- Activity: Find the line with "### What did" in the entries below. Repeat it, every following line, and the line with "- A multiplication", exactly and with nothing added.

- Working data:
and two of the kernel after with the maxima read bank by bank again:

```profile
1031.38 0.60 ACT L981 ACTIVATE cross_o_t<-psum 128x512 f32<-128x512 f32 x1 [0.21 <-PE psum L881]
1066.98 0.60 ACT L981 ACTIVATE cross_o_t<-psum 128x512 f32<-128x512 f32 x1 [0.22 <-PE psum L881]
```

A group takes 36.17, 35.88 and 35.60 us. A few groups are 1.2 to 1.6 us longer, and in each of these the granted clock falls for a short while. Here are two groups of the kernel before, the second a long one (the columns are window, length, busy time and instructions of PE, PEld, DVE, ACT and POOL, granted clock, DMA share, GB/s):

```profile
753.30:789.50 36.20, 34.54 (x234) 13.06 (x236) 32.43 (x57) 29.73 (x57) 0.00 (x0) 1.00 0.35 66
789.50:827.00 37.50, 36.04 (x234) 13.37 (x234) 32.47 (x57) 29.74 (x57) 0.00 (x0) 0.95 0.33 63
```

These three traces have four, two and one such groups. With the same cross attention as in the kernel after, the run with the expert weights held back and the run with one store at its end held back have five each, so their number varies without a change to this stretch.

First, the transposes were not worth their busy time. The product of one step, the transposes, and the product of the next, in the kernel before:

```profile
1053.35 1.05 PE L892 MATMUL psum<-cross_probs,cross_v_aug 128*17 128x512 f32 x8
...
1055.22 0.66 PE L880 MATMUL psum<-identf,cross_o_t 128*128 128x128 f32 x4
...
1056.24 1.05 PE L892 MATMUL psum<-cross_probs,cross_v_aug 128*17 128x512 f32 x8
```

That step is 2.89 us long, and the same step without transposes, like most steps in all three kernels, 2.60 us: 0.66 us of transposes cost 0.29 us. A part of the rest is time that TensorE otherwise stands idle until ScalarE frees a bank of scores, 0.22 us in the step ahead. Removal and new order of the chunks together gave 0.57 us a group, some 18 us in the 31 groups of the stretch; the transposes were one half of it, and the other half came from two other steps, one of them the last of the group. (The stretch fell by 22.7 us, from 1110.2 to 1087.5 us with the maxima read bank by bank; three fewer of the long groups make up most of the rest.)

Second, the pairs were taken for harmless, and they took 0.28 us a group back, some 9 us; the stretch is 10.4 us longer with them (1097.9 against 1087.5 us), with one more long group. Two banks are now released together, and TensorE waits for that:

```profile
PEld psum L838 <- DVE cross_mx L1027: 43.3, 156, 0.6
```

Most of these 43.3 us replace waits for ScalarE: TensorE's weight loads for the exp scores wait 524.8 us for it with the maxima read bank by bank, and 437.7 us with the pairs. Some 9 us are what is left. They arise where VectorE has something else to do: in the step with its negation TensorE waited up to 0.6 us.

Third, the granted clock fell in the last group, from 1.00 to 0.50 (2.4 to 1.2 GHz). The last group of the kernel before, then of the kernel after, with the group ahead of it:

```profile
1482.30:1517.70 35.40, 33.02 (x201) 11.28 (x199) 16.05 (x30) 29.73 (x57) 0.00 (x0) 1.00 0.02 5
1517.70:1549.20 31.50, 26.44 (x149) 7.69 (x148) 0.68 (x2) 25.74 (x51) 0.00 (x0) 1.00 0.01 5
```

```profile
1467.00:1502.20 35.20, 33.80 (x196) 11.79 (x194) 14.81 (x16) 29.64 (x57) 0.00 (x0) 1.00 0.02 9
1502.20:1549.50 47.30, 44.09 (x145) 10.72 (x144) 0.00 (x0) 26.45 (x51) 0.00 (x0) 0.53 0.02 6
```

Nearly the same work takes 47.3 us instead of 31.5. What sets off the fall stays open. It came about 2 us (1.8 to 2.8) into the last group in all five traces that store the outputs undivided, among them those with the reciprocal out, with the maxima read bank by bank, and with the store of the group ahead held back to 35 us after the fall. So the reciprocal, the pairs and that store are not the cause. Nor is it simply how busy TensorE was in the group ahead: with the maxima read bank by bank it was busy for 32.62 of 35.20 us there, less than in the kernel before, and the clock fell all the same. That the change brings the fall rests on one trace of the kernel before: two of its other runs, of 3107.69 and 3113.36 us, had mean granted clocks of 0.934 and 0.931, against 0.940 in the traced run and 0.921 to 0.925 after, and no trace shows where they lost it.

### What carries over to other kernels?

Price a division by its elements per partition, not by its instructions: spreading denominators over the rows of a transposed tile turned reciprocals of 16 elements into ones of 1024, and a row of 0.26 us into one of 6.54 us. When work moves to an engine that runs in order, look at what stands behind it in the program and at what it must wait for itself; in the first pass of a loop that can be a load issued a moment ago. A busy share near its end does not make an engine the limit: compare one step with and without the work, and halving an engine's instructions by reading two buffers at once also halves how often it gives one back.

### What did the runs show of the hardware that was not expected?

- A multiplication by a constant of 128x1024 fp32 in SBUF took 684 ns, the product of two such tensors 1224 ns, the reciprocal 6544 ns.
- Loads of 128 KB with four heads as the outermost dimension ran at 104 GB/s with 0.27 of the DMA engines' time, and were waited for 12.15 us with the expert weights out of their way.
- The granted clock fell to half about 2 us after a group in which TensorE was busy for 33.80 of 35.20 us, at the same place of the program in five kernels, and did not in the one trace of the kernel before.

- Answer to this task:
### What did the runs show of the hardware that was not expected?

- A multiplication by a constant of 128x1024 fp32 in SBUF took 684 ns, the product of two such tensors 1224 ns, the reciprocal 6544 ns.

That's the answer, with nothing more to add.